When writing a new library to a file, Ikarus uses a simple mechanism
to map library names to file names. A library name is converted to
a file path by joining the library identifiers with a path
separator, e.g. \verb|"/"|.
\begin{center}
\begin{tabular}{lcl}
Library Name & \hspace{2em}$\Rightarrow$\hspace{2em} & File name \\
\hline
\verb|(foo)| & $\Rightarrow$ & \verb|foo| \\
\verb|(foo bar)| & $\Rightarrow$ & \verb|foo/bar| \\
\verb|(foo bar baz)| & $\Rightarrow$ & \verb|foo/bar/baz|
\end{tabular}
\end{center}
Having mapped a library name to a file path, Ikarus attempts to
locate that file in one of several locations.
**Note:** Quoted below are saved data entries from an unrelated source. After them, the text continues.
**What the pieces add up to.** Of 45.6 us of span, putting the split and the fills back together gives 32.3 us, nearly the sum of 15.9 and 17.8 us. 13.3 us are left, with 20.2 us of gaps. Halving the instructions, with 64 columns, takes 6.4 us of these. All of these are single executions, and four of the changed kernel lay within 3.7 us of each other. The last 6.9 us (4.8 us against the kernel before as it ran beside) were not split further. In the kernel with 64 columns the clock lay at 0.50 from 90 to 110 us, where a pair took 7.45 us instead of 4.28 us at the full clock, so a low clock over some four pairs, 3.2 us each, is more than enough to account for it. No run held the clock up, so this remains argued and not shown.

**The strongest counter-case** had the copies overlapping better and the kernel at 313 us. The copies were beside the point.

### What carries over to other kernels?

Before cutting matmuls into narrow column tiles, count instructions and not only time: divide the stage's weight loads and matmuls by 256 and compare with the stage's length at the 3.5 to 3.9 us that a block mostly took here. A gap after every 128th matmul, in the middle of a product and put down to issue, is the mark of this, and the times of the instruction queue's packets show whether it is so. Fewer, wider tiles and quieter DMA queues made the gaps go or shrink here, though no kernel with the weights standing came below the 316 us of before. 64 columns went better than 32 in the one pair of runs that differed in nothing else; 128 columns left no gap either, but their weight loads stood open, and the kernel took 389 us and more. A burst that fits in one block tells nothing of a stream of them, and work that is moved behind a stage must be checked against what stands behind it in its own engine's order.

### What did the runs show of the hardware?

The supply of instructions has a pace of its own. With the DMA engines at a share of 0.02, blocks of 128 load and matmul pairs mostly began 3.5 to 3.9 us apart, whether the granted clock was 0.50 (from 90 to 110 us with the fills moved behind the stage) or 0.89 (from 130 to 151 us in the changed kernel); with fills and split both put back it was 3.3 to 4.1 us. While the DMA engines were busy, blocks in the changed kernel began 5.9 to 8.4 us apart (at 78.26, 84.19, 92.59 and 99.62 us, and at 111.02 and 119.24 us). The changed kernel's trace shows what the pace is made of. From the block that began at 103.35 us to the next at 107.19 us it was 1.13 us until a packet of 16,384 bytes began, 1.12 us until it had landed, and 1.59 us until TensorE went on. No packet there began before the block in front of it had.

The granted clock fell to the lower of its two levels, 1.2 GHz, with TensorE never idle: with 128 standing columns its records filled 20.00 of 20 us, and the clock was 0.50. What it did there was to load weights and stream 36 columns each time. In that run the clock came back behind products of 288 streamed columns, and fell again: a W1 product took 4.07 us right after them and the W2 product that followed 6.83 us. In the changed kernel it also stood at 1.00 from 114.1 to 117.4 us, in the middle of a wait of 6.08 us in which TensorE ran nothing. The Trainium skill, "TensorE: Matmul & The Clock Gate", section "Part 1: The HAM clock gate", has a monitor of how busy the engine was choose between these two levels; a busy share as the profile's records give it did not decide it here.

The locations
attempted depend on two settings: the search path and the file
prefix set (e.g., \verb|.sls|, \verb|.ss|, \verb|.scm|, etc.).
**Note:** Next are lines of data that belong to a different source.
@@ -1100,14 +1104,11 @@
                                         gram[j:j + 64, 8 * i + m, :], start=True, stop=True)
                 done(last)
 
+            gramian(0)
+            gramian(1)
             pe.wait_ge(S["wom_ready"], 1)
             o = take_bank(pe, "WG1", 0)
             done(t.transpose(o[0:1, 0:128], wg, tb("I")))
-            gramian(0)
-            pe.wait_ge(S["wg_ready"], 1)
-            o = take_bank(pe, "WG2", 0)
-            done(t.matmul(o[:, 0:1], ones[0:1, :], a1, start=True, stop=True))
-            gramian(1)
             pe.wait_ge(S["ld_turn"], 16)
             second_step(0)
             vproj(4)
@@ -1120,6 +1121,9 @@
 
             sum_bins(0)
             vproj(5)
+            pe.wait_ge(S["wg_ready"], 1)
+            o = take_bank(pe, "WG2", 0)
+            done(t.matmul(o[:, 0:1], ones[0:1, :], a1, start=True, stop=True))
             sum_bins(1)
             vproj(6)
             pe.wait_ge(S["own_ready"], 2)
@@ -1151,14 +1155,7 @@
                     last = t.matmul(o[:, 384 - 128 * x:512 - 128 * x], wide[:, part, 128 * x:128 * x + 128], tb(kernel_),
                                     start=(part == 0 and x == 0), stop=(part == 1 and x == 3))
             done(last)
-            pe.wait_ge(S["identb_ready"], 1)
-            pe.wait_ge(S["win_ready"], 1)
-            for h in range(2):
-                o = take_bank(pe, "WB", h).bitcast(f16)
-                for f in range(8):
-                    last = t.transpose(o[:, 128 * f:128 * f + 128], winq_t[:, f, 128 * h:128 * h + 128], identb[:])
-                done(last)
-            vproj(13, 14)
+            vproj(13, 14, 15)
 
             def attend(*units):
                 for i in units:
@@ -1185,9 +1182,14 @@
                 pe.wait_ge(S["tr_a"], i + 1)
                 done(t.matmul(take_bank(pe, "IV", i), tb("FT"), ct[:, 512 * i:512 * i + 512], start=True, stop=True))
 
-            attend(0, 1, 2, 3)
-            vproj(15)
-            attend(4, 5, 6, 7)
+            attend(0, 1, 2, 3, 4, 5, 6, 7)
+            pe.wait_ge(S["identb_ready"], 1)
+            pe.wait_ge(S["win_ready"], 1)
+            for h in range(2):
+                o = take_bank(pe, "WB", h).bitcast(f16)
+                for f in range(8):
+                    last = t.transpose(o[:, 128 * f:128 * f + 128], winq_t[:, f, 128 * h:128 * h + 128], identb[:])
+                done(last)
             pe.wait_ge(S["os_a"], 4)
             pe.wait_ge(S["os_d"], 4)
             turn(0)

First, Ikarus attempts to locate the file in the current working
directory from which Ikarus was invoked. In the current working
directory, Ikarus enumerates all file prefixes first before
searching other locations. If the file is not found in the current
directory, Ikarus tries to find it in the Ikarus library directory.
The Ikarus library directory is determined when Ikarus is installed
(based on the \texttt{--prefix} argument that was passed to the
\texttt{configure} script). If Ikarus failes to locate the library
file, it raises an exception and exits. See
Chapter~\ref{chapter:contributed} for more details about the library
locations.
\BoxedText{Tip:}{Use simple library names for the libraries that
you define. Library names that contain non-printable characters,
complex punctuations, or unicode may pose a challenge for some
operating systems. If Ikarus cannot find a library, it will raise
an error listing the locations in which it looked, helping you move
the library file to a place where Ikarus can find it.}
\section{Writing cross-implementation libraries}
When searching for a library, Ikarus appends a prefix (e.g.,
\verb|.ss|) to the appropriate file name (e.g., \verb|foo/bar|).
The initial set of file extensions are: \verb|.ikarus.sls|,
\verb|.ikarus.ss|, \verb|.ikarus.scm|,
\verb|.sls|, \verb|.ss|, and \verb|.scm|.
The list of file extensions are searched sequentially. As a
consequence, files ending with the \verb|.ikarus.*| prefixes are
given precedence over files that have generic Scheme extensions.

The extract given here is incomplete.